Posted by: Colman | Sep 9 2005 13:38 utc | 16

Further, note, In general, First Amendment rights can be restricted in “time, place, and manner” if needed to fulfill an “important government purpose,” as long as those restraints aren’t message-based (i.e., “content neutral”). Some communication channels must remain open, and the restraints must be “narrowly tailored” to the government purpose. Here’s some more info.
Finally, I don’t know all the case law, but perhaps the press could make the case here that the restraints are not narrowly tailored enough. But of course it’s to late.
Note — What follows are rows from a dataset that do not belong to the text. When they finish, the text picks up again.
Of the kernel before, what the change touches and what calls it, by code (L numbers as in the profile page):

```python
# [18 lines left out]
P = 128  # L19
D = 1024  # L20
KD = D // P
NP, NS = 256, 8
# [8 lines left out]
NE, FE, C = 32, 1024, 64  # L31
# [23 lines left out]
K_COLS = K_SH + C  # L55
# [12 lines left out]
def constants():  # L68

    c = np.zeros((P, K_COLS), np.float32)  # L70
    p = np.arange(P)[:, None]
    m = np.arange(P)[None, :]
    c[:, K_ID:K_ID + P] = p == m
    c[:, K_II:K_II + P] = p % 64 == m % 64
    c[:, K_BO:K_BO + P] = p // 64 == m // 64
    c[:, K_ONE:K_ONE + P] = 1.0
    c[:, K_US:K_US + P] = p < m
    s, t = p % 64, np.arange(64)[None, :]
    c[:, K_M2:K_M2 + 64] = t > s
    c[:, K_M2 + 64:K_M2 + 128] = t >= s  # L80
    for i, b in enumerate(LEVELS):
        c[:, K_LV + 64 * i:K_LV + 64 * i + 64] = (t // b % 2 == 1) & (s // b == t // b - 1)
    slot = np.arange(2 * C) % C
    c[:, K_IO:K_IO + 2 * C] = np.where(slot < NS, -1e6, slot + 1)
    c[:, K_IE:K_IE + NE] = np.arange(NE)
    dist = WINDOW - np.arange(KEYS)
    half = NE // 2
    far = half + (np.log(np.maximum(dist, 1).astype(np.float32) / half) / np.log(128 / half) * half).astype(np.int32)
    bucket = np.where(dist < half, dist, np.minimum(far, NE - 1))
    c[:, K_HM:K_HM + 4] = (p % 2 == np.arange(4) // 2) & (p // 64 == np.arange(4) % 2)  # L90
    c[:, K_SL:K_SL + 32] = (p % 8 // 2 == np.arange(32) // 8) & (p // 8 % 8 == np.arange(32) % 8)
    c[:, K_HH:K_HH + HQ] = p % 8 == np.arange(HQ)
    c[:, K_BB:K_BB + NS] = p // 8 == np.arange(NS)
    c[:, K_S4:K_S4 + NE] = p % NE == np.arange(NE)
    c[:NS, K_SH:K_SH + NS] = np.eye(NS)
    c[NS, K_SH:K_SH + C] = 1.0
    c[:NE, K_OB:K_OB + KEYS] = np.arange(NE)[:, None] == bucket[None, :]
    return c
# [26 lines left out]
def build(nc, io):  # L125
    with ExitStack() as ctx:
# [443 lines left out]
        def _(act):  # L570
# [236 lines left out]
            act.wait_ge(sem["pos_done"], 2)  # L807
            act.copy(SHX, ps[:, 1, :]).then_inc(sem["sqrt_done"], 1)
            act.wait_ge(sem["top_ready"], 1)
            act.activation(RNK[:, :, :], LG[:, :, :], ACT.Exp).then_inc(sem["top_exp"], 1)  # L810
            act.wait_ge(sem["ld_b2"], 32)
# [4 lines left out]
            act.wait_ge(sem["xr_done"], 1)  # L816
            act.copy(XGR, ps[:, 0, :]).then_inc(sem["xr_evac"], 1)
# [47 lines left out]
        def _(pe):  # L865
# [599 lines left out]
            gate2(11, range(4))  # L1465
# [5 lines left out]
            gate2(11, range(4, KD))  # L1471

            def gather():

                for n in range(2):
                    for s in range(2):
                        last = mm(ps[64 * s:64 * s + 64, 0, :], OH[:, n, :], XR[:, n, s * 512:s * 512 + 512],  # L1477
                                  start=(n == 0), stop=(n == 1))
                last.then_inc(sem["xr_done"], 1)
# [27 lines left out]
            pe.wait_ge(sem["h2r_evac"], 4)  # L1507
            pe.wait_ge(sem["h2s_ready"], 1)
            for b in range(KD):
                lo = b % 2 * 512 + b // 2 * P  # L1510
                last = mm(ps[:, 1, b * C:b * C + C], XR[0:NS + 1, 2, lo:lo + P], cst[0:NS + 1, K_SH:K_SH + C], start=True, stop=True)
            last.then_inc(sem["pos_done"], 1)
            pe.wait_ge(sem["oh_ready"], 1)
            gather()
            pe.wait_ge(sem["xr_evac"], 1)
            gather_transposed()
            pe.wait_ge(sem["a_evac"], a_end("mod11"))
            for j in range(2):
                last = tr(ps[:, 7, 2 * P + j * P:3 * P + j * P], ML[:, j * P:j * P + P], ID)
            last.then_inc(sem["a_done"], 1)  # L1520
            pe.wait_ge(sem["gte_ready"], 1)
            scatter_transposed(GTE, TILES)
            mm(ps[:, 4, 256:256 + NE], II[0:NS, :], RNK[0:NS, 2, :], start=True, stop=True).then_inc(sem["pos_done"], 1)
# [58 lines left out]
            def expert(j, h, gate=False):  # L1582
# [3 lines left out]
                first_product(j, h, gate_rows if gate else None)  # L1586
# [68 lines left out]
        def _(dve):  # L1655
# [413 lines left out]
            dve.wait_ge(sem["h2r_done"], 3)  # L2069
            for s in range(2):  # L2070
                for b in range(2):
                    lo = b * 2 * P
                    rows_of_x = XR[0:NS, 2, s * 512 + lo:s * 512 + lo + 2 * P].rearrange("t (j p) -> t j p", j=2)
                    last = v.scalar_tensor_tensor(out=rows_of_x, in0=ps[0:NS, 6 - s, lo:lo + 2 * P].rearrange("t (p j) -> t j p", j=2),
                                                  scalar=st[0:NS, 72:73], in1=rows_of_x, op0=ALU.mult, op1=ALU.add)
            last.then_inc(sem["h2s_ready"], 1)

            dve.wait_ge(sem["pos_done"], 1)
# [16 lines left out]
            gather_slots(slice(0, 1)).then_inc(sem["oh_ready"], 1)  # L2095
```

Posted by: Uncle $cam | Sep 9 2005 13:43 utc | 17

Quote (SBS Australia):
Fears of a massive death toll from Hurricane Katrina have grown with news that 25,000 body bags have been sent to New Orleans. Up until now officials have put estimates only as high as 10,000 but any accurate count seems a long way off. Only a small number of corpses have been recovered and there seems little urgency to recover those that remain on the streets.
America’s a country that will venture to the ends of the Earth to recover the remains of the fallen, so why won’t it just come here – to pick him up? After all, just above, they’re very busy, sweeping the streets in a city that verges on the delusional. It’s now easier to find the local dead than the living. Call me obsessive but these images are puzzling.
REPORTER: You’re not taking the body away?
FIRST OFFICIAL: No, we’re not…
REPORTER: It’s been here for six days now.
FIRST OFFICIAL: I know nothing about it.
SECOND OFFICIAL: We’re not…we just got here. We just got here.
FIRST OFFICIAL: We know nothing about it.
REPORTER: OK, no-one’s taking the body away? Are you taking the body away, sir?
THIRD OFFICIAL: No. We’re not.
REPORTER: Or that one there? Who’s going to take the body away?
THIRD OFFICIAL: I don’t think we’re at that stage of the operation yet.
PARAMEDIC: All I’m saying is, you can’t get any deader, so…I mean, dead’s dead. You can’t help the dead, you have to help the living.
These paramedics from Kentucky would be only too happy to help, but without orders and nothing to do, they’re out collecting memories. One of them is of the black brew that now oozes everywhere. At the famous Lafayette Cemetery they used to build the graves high to prevent the bodies from contaminating the water – a lesson neglected today.
DR JAMES MOISES, HEALTH WORKER: The decomposing bodies that are occurring right now in the water – and there’s thousands of them – the things we worry about is hepatitis A, hepatitis B, other infectious diseases that may be in the water.
**
WTF is wrong with USA?

Posted by: vbo | Sep 9 2005 14:06 utc | 18

Please just rest and recharge yourself.
Heaven knows that we need and the victims need an eloquent voice to speak for them.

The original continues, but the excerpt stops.